海水翻涌不是乱来的。涨潮的时候,灵力集中往丹田壁那边涌;落潮的时候,灵力又散回来。一涨一落,有节奏。
承志的心跳了一下。
这个节奏……
他试着主动去控制潮水的频率。心念一动,海台的浪头跟着收紧——灵力随着涨落一收一放,在丹田壁和灵台之间,竟挤出一股劲来。
收得越紧,那股憋着的劲就越足。
承志屏住呼吸。
他把潮水又收紧了一分。沧海的浪头压到最低,海面绷得紧的,所有灵力都憋在那一线之间。
然后——放。
一瞬间,那股憋了许久的灵力炸开。承志只觉得丹田里轰的一震,一股远超平时的灵力洪流,顺着经脉冲出去。
经脉一阵刺痛。
承志赶紧收功,调息了好一会儿,才把那股反噬压下去。
他喘着气,心却跳得厉害。
刚才那一下的爆发力,比他平时全力施展的水鞭,还要强出一截。
他坐在石台上,脑子转得飞快。
灵力恢复慢,是碎基的死穴。可换个角度想——
灵基修士打的是消耗,是持久。他们灵力足,敢跟你耗。
可如果他不跟对方耗呢?
如果他在战斗里,刻意压住几个“涨落”的周期不出手,把灵力一点积蓄到极限,再憋着,憋到最满,然后一口气全砸出去——大运来咯。
那一瞬间的爆发,可能远超灵基修士的常规攻击。
一击。
就赌这一击。
承志的手指在膝盖上慢慢收紧。
碎基灵力恢复慢,那他就尽量不拖延。他求的是那一下的狠。把所有的劲攒在一处,等对方露出破绽,一击毙命。
反倒成了藏锋的本钱。
他又试了几次。
每一次控制潮汐的收放,经脉都要受些反噬。憋得越久,放出来威力越大,可经脉也越受不住。第三次的时候,他刚把潮水压到极限,左臂的经脉就疼得发麻,差点没收住。
承志停了下来,揉着手臂。
火候不够。
这个法子能成,但远没到能用的地步。攒劲的极限在哪,经脉能扛多少,放出去之后多久能再攒第二下——这些都得一点点试出来。
急不得。
可方向,是对了。
他从储物袋里摸出那本修行札记,翻到空白的一页,提笔。
笔尖悬了悬,他写下四个字。
潮汐蓄力。
写完,他盯着这四个字看了一会儿,又在底下添了一行小字:
“碎基非死局。慢可藏,蓄可爆。”
放下笔,承志长出一口气。
石台周围的水汽还在蒸腾。灵脉核心的灵气一波涌过来,养着他的经脉。那点刚才反噬留下的刺痛,慢慢淡了。
他没急着出去。
潮汐蓄力这条路,得在这灵脉里头慢慢磨。这地方灵气浓,经脉受了损也恢复得快,正适合试这种伤身的法门。
承志重新盘坐好,闭上眼。
这一回,他不再去碰那个极限。他只是顺着沧海的涨落,一遍熟悉那个节奏。涨,落,涨,落。先把这潮水的脾性摸透,再谈别的。
… …
天快亮的时候,承志才从灵脉裂缝里出来。
明月已经在洞口等着了。她手里拎着个食盒,见承志出来,脸色比进去时还白了些,眉头就皱起来。

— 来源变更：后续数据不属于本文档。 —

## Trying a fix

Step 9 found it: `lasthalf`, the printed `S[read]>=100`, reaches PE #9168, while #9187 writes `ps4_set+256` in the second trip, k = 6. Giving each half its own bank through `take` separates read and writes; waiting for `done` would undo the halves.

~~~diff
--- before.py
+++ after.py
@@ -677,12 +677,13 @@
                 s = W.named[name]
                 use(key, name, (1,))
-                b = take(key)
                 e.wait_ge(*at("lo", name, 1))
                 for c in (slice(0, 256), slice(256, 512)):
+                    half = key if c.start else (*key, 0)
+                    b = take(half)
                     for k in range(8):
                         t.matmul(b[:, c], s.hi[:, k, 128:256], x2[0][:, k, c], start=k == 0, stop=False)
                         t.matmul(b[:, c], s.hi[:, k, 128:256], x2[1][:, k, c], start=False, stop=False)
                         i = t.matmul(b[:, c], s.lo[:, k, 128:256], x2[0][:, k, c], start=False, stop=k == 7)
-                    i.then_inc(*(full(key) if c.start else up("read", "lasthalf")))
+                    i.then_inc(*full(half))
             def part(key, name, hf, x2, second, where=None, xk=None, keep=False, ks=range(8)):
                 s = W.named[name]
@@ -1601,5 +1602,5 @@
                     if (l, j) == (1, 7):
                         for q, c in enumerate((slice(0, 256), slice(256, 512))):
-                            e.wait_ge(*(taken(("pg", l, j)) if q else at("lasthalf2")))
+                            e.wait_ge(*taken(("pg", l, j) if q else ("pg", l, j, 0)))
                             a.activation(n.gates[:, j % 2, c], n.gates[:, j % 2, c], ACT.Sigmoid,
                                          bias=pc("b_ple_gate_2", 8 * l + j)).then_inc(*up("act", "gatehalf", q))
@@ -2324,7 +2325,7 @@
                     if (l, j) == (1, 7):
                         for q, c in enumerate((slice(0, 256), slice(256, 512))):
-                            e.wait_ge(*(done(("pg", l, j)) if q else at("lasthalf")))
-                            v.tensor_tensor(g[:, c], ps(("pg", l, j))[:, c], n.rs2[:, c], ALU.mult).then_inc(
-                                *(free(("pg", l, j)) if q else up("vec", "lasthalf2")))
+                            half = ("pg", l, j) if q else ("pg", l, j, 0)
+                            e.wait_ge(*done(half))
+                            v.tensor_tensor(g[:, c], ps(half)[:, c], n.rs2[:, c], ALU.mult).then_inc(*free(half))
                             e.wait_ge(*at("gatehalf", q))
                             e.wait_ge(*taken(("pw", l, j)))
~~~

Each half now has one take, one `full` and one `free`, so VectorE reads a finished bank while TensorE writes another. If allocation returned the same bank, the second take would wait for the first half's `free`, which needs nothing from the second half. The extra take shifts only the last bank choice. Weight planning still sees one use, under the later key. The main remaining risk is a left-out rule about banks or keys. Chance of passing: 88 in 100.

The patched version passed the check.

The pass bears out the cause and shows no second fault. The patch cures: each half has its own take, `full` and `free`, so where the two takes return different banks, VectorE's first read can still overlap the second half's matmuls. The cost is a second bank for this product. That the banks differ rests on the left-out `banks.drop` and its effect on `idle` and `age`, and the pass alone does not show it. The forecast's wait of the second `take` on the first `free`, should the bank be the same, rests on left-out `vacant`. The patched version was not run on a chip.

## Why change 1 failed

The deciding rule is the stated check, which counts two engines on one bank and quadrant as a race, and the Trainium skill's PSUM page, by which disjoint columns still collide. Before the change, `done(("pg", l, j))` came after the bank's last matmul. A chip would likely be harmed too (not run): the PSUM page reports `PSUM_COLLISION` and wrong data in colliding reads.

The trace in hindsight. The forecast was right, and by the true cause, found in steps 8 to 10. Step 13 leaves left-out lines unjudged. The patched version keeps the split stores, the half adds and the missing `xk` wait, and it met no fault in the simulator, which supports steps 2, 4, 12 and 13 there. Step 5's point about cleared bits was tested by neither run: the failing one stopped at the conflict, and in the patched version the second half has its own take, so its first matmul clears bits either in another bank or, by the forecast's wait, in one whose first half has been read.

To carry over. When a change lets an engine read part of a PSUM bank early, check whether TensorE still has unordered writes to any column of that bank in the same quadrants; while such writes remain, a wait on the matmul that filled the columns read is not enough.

“你这一夜没合眼?”她把食盒递过去,“脸都熬青了。”
承志接过来,掀开盖子,里头是温着的灵粥。
“摸到点东西。”他舀了一勺,“碎基的事,有路子了。”
明月一下来了精神。
“什么路子?”
承志没急着答。他喝了两口粥,把暖意压下去,才把潮汐蓄力的想法,将自己刚刚想到的跟明月讲了一遍。
明月听得入神,听完,半晌没出声。